Construction of anti-de Sitter-like spacetimes using the metric conformal Einstein field equations: the vacuum case

TL;DR

This paper develops a method using conformal Einstein field equations and wave coordinates to construct anti-de Sitter-like spacetimes with boundary conditions, facilitating numerical studies of such spacetimes.

Contribution

It introduces a new initial-boundary value formulation for anti-de Sitter-like spacetimes using the metric conformal Einstein equations, enabling systematic boundary condition analysis.

Findings

Formulation using conformal wave equations and generalised wave coordinates.

Boundary conditions derived from the conformal boundary metric and Weyl tensor components.

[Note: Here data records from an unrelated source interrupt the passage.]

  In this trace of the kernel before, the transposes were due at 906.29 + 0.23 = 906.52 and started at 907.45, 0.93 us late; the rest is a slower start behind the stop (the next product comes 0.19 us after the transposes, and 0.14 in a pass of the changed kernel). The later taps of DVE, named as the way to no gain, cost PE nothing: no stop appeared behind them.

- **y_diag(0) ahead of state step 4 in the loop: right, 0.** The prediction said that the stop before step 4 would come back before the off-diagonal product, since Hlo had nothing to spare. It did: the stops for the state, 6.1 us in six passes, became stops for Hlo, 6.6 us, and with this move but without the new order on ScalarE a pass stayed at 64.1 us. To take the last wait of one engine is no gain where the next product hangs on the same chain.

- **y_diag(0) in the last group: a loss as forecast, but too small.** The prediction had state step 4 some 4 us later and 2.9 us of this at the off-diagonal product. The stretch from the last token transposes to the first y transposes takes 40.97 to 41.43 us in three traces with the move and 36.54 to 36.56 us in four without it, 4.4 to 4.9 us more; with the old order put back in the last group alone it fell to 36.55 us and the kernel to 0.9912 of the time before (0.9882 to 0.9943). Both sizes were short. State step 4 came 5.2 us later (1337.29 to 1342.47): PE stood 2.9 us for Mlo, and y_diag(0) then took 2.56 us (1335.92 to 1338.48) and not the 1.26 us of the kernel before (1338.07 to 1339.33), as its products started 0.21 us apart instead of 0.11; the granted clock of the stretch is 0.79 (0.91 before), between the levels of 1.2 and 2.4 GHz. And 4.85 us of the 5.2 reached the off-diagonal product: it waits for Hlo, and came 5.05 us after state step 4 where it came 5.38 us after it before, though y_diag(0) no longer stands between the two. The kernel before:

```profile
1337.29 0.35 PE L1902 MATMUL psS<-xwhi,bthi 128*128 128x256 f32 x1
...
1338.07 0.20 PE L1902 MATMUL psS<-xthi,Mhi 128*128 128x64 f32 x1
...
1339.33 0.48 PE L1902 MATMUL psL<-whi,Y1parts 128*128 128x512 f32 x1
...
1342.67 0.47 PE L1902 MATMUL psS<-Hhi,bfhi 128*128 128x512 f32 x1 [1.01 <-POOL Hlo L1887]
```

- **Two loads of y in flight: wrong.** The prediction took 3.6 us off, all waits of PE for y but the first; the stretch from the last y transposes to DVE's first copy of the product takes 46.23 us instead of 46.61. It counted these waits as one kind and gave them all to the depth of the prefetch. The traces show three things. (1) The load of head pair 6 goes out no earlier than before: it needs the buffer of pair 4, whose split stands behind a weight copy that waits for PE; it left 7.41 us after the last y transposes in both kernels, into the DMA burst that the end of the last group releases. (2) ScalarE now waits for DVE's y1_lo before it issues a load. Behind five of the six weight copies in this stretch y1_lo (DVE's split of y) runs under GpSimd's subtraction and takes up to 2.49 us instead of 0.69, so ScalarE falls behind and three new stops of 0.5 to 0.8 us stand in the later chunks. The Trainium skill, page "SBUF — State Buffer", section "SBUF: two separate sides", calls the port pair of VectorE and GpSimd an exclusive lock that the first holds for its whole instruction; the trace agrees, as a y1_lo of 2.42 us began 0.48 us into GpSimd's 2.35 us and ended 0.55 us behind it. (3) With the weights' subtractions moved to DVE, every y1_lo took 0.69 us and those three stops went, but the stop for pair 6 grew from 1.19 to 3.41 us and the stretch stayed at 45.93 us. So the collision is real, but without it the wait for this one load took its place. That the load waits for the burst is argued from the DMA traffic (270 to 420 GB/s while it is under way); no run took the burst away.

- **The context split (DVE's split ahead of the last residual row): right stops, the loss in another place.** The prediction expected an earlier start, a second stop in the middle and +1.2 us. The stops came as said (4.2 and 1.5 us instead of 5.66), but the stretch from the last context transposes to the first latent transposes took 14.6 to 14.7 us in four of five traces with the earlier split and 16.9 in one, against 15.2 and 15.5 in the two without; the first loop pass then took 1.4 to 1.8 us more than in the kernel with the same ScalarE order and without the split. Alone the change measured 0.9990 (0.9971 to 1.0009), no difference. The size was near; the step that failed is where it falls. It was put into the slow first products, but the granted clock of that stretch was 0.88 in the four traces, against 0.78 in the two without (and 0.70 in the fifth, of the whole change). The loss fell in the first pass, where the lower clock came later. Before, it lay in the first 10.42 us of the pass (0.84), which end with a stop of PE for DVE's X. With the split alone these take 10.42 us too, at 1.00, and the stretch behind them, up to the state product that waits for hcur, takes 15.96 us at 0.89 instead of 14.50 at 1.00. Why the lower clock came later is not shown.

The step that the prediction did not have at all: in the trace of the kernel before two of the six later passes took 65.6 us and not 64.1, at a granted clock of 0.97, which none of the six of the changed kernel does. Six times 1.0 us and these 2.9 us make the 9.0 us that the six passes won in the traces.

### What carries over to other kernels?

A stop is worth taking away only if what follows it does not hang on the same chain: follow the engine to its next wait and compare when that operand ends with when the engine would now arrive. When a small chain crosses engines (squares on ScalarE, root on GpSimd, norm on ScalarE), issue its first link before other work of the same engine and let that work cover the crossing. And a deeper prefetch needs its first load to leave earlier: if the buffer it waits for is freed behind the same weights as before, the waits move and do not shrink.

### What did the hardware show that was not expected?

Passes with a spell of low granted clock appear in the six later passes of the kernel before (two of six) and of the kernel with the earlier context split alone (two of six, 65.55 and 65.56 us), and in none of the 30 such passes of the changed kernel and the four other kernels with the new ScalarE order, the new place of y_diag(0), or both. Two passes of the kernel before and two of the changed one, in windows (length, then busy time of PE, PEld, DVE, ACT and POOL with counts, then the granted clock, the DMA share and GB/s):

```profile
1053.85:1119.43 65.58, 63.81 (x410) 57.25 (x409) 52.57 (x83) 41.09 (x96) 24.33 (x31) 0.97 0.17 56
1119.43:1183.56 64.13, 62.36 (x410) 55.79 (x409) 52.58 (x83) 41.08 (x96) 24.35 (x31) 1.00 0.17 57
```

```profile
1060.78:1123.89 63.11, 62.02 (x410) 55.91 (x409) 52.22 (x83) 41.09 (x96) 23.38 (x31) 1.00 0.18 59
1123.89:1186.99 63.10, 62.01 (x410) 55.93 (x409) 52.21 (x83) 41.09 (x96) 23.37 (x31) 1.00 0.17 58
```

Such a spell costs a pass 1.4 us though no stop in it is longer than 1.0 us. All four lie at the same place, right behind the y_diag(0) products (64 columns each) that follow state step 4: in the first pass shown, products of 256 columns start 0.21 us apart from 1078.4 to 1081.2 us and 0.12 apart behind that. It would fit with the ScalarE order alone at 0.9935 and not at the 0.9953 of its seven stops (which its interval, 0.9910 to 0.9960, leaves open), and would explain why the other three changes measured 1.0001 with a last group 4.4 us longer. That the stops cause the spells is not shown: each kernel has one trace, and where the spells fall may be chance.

Discussion on the propagation of constraints ensuring solutions satisfy Einstein equations.

Abstract

We make use of the metric version of the conformal Einstein field equations to construct anti-de Sitter-like spacetimes by means of a suitably posed initial-boundary value problem. The evolution system associated to this initial-boundary value problem consists of a set of conformal wave equations for a number of conformal fields and the conformal metric. This formulation makes use of generalised wave coordinates and allows the free specification of the Ricci scalar of the conformal metric via a conformal gauge source function. We consider Dirichlet boundary conditions for the evolution equations at the conformal boundary and show that these boundary conditions can, in turn, be constructed from the 3-dimensional Lorentzian metric of the conformal boundary and a linear combination of the incoming and outgoing radiation as measured by certain components of the Weyl tensor. To show that a solution to the conformal evolution equations implies a solution to the Einstein field equations we also provide a discussion of the propagation of the constraints for this initial-boundary value problem. The existence of local solutions to the initial-boundary value problem in a neighbourhood of the corner where the initial hypersurface and the conformal boundary intersect is subject to compatibility conditions between the initial and boundary data. The construction described is amenable to numerical implementation and should allow the systematic exploration of boundary conditions.